## Problem description
Starting at the line below holding "and hc(2) goes" and stopping at the line holding "11, 13 and 15.", print every line exactly, both ends included, and leave the rest out.

## Data listing
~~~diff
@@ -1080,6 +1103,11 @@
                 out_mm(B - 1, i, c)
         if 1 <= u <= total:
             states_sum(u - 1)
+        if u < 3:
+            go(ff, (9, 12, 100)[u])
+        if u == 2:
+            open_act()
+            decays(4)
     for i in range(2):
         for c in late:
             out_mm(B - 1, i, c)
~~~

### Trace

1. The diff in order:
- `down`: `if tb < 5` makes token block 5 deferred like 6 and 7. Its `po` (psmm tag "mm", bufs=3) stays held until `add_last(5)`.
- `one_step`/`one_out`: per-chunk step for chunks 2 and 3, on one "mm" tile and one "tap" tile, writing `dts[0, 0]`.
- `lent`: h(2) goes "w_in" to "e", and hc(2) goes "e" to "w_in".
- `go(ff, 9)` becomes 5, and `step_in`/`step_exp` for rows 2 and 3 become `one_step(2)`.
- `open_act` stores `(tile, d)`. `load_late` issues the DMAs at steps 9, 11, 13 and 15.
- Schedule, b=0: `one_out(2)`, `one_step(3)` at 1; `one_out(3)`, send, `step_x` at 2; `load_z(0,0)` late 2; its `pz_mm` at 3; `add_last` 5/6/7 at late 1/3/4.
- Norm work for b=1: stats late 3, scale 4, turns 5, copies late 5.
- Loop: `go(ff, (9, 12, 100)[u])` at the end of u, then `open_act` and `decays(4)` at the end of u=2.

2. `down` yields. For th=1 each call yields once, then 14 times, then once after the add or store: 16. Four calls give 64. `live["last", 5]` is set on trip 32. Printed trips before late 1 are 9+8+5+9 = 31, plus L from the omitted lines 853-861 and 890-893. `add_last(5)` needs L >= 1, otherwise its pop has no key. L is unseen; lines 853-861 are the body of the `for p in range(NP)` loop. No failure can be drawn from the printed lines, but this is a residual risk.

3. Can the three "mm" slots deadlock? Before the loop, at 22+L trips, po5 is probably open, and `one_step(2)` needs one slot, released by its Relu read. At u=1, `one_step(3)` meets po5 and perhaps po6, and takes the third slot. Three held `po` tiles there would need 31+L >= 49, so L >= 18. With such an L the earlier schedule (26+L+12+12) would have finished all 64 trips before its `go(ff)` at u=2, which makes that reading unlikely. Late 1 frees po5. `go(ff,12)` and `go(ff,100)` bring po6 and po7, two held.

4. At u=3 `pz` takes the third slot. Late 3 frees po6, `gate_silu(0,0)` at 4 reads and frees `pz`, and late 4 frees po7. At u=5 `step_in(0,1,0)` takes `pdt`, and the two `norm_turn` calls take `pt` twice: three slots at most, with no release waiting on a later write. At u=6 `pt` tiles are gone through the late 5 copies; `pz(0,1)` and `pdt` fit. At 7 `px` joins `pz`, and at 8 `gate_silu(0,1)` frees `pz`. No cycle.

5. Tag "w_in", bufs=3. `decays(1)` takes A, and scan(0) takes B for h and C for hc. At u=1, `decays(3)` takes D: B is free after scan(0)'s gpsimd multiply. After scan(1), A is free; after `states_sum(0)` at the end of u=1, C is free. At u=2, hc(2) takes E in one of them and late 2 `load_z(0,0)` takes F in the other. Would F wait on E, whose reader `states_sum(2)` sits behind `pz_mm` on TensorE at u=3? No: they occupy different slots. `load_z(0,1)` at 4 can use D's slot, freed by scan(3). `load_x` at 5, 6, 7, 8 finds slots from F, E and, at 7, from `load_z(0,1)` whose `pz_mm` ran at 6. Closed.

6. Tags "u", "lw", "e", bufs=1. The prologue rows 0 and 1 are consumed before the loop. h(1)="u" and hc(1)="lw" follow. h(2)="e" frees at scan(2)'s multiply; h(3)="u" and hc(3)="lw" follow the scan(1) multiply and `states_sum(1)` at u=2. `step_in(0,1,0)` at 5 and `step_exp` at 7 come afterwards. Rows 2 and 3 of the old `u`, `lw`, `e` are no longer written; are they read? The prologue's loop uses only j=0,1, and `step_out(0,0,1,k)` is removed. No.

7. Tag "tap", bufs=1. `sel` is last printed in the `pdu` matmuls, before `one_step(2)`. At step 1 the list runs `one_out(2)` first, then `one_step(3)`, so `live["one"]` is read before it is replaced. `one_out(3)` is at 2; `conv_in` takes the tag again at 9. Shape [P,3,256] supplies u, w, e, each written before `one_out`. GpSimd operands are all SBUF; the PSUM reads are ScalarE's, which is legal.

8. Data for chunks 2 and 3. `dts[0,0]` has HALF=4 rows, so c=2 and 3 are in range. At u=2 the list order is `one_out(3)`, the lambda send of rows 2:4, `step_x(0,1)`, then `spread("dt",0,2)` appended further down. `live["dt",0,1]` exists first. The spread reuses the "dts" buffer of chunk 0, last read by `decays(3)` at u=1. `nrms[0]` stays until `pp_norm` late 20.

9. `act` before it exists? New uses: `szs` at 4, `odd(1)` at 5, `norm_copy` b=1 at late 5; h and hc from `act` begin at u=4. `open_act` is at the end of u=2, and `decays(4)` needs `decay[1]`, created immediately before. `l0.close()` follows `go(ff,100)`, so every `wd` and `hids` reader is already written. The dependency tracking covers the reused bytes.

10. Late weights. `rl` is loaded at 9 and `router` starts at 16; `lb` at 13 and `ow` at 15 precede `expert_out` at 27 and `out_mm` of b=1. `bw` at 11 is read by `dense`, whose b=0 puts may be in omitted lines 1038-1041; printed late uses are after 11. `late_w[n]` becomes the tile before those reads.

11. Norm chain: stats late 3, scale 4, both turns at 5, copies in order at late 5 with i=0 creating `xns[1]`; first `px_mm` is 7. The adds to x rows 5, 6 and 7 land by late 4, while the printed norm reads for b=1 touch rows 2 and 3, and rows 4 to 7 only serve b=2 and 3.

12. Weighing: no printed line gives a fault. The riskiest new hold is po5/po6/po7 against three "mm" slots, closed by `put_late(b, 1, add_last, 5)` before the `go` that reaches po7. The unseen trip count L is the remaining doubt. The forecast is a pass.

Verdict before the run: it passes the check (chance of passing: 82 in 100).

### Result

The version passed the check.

--

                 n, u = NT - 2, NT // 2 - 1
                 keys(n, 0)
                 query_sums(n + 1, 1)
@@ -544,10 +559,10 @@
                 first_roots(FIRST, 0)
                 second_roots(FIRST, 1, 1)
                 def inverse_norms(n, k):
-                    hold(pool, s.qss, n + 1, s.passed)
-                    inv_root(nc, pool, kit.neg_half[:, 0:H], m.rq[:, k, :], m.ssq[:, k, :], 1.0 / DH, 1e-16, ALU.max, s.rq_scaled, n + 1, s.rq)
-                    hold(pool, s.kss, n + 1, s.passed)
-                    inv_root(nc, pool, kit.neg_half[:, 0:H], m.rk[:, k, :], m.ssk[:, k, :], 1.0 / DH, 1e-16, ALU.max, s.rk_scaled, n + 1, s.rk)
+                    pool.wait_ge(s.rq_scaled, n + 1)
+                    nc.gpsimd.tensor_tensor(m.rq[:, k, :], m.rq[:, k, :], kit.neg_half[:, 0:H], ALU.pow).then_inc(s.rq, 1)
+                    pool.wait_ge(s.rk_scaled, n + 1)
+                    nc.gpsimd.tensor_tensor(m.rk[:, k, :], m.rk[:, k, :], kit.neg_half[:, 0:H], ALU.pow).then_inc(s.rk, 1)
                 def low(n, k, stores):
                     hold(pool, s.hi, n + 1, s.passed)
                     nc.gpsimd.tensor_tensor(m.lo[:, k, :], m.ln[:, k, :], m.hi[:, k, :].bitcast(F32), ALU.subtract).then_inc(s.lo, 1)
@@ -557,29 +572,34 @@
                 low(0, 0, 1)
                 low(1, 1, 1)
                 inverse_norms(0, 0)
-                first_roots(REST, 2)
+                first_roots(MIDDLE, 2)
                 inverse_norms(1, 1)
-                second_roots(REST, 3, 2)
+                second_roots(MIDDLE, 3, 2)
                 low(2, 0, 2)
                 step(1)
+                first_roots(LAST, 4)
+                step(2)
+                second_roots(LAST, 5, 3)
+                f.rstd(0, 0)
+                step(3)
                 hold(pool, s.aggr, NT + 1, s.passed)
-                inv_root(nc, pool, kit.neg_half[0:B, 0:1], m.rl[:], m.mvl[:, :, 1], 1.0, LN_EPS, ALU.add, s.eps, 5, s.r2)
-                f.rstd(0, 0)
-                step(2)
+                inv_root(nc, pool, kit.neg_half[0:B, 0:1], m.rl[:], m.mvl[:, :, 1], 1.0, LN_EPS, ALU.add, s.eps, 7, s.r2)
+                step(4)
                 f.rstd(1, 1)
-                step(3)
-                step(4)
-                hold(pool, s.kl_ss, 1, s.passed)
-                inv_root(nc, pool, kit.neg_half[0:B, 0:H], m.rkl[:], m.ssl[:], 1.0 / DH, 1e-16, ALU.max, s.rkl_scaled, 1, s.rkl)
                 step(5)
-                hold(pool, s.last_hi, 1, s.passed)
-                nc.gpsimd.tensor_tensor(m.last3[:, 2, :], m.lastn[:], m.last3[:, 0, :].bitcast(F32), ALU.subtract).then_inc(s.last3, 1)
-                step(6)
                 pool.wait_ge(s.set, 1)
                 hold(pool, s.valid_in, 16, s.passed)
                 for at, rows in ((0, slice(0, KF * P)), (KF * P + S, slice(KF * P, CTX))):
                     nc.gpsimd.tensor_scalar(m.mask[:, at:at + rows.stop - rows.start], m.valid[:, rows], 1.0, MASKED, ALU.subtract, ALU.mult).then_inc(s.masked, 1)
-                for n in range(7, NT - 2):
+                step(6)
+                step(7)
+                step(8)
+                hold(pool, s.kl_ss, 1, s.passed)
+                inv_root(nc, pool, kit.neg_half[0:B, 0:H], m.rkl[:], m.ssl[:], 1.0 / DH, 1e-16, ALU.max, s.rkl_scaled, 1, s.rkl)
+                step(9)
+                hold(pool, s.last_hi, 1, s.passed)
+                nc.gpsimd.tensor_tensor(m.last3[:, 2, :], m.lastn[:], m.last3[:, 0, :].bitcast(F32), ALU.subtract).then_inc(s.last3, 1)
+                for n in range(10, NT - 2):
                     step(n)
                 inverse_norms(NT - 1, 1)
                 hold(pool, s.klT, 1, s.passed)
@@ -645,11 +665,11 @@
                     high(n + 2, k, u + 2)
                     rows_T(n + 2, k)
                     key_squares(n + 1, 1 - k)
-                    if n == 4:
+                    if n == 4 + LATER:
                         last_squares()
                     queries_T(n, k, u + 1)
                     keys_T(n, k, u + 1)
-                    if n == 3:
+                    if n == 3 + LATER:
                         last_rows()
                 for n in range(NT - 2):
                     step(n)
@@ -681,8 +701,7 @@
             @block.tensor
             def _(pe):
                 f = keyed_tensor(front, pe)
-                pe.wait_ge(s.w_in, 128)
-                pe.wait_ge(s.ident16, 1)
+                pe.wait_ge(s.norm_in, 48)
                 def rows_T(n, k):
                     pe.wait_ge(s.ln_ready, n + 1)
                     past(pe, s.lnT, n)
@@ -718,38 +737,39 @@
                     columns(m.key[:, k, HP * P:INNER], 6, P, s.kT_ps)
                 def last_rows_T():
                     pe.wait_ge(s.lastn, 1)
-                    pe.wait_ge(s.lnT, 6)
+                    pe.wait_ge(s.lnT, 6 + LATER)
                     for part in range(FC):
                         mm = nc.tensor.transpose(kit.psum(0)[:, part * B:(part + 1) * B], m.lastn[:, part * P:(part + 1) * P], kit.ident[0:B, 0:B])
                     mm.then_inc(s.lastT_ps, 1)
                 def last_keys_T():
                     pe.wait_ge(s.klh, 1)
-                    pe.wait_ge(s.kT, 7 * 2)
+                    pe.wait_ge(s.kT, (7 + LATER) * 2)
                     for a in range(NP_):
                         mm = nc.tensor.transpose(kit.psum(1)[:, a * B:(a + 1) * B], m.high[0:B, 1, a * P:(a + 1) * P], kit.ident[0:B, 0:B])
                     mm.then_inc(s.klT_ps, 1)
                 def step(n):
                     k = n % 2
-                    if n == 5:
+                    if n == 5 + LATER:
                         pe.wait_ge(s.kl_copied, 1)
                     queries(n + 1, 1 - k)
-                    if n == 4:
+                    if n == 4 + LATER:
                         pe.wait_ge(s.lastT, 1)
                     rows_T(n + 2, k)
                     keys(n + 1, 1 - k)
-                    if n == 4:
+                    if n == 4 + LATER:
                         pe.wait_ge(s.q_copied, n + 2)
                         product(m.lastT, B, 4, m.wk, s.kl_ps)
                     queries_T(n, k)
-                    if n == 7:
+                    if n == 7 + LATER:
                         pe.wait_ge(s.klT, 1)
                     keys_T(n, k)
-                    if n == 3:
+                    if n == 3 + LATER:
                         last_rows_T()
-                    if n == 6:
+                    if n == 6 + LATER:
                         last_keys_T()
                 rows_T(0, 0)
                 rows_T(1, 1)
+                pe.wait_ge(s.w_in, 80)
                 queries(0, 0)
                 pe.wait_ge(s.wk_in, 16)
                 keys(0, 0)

## Task solution
- `lent`: h(2) goes "w_in" to "e", and hc(2) goes "e" to "w_in".
- `go(ff, 9)` becomes 5, and `step_in`/`step_exp` for rows 2 and 3 become `one_step(2)`.
- `open_act` stores `(tile, d)`. `load_late` issues the DMAs at steps 9, 11, 13 and 15.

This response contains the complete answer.